Please work out how many lines below contain the word "forms", and reply with only that number.

Stored items
========================
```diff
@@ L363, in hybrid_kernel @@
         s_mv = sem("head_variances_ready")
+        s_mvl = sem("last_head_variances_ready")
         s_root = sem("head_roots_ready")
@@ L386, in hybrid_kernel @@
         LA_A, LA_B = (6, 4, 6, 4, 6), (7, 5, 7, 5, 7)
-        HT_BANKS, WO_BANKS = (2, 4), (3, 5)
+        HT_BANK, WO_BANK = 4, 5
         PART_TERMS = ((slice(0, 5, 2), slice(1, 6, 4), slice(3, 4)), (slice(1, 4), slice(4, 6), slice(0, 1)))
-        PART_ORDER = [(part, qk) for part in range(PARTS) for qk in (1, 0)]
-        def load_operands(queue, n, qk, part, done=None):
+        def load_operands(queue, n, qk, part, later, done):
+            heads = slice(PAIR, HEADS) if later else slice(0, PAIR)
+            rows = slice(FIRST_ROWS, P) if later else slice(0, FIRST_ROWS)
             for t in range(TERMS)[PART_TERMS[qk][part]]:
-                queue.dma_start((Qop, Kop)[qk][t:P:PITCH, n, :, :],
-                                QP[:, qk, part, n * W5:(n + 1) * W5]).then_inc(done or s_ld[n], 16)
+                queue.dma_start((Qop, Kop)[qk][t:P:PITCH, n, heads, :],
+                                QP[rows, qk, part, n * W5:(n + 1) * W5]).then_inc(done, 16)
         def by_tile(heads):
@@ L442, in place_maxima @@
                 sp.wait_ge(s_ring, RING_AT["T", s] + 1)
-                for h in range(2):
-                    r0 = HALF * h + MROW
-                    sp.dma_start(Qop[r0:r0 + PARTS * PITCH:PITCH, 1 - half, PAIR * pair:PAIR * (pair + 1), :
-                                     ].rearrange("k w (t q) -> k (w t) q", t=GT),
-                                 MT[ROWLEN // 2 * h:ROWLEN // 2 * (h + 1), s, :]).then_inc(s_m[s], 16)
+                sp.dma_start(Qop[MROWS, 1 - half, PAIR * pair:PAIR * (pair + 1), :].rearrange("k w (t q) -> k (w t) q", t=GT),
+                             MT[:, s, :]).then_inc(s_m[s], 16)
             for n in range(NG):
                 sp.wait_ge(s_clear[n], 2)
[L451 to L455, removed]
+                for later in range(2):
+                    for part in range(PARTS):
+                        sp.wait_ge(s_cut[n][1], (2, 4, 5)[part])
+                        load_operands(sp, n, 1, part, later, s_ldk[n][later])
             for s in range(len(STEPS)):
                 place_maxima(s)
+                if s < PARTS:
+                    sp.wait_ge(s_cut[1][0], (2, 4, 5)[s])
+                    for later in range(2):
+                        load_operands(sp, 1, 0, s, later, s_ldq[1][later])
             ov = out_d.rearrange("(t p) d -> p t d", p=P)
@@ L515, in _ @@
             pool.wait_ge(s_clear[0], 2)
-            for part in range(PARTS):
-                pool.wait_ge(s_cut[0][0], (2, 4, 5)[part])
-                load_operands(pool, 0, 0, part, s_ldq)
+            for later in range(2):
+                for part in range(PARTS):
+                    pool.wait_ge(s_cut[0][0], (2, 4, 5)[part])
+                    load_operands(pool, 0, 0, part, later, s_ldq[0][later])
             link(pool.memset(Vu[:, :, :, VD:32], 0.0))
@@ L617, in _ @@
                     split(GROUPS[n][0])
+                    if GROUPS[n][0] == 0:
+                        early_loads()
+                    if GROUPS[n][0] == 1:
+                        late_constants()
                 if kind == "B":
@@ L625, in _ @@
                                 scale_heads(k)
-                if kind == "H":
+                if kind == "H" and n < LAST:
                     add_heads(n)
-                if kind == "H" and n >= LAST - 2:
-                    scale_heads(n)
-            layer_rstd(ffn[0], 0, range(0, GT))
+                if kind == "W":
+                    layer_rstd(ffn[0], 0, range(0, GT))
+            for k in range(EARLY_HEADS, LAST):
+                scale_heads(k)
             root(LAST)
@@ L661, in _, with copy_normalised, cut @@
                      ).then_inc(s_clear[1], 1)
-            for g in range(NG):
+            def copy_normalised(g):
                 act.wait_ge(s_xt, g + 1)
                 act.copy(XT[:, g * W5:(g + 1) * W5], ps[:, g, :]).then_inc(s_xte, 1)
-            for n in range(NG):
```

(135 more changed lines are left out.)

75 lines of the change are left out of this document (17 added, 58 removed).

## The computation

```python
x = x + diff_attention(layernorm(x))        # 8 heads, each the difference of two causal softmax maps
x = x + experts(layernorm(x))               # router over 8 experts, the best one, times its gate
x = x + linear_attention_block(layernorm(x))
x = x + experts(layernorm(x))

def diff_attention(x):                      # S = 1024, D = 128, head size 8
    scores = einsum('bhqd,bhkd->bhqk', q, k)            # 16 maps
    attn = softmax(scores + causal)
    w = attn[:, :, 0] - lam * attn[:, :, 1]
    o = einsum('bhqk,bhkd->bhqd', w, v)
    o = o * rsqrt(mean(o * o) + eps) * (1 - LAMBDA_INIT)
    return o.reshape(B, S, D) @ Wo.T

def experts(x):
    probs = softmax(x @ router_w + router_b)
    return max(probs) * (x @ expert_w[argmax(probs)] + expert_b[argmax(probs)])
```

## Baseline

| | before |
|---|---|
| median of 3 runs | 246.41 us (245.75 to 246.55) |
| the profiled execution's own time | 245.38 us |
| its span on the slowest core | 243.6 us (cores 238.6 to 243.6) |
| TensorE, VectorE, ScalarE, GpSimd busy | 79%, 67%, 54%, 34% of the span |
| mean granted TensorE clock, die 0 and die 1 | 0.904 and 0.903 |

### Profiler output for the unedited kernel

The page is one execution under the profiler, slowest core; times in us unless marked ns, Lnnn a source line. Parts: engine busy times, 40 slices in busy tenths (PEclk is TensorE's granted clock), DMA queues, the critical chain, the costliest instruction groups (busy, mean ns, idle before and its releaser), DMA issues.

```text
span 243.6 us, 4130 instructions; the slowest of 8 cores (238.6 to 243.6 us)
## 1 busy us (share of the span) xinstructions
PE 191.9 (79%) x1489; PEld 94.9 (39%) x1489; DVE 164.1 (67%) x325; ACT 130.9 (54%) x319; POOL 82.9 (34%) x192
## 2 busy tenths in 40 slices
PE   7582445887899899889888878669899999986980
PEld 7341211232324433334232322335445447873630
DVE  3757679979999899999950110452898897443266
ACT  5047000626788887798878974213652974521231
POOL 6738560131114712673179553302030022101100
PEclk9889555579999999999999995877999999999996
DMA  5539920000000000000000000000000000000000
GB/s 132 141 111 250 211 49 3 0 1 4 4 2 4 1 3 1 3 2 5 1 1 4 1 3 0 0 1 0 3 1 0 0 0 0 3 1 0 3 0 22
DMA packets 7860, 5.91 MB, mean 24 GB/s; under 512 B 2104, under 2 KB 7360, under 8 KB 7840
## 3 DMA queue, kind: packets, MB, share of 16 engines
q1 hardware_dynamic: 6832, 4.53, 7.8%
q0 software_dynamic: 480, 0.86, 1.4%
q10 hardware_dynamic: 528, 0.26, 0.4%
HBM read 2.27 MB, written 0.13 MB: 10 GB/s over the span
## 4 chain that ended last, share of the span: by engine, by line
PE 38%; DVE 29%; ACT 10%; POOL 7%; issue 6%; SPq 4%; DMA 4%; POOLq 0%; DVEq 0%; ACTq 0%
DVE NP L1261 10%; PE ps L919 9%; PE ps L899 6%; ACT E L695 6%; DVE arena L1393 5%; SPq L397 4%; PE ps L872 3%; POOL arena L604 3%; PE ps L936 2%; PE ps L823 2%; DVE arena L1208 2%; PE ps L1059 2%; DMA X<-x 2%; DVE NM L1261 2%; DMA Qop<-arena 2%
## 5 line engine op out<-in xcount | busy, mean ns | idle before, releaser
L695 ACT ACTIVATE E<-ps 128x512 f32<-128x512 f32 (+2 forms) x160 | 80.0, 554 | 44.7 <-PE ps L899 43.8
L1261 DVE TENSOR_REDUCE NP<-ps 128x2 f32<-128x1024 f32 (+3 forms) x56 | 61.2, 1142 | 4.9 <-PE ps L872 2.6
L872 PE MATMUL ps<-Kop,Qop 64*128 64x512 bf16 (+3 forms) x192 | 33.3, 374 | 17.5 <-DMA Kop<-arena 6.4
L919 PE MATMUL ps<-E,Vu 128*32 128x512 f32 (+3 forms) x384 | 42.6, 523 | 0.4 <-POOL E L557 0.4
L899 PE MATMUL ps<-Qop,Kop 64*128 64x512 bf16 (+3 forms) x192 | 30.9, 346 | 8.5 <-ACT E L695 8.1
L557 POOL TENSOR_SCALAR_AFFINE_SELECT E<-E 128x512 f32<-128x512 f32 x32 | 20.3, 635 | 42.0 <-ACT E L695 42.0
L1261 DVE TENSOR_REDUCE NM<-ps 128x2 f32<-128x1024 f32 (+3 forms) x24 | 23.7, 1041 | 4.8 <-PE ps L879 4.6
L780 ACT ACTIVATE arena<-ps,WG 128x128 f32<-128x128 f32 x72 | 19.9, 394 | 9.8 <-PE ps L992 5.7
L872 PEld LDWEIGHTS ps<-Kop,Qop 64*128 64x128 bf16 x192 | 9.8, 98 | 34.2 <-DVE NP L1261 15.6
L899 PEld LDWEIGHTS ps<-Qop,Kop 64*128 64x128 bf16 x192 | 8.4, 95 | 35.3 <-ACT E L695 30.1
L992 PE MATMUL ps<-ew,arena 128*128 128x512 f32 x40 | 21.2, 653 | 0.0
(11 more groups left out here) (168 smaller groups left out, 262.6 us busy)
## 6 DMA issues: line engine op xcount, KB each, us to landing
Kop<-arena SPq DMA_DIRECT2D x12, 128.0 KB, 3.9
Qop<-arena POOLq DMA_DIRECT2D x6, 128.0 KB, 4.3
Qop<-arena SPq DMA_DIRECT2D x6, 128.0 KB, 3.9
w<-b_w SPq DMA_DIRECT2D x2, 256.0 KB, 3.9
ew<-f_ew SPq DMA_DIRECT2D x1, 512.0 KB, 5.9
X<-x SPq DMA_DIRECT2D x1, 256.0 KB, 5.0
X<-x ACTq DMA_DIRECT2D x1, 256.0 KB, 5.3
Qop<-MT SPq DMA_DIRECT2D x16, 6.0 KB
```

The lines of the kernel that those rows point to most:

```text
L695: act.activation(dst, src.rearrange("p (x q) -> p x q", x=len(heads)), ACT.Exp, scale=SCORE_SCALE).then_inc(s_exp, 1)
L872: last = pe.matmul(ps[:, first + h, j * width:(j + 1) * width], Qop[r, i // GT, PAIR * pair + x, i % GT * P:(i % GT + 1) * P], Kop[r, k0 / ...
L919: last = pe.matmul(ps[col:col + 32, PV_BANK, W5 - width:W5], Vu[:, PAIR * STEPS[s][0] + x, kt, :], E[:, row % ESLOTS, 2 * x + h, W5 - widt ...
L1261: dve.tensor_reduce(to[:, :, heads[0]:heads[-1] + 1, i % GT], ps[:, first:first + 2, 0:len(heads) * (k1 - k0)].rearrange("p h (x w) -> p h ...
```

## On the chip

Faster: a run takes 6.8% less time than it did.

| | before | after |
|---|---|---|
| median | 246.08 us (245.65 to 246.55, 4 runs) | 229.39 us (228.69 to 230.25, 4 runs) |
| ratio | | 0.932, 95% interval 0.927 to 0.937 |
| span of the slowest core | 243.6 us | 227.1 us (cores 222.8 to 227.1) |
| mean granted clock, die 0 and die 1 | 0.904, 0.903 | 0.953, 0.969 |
========================
▶ _Output below_: 6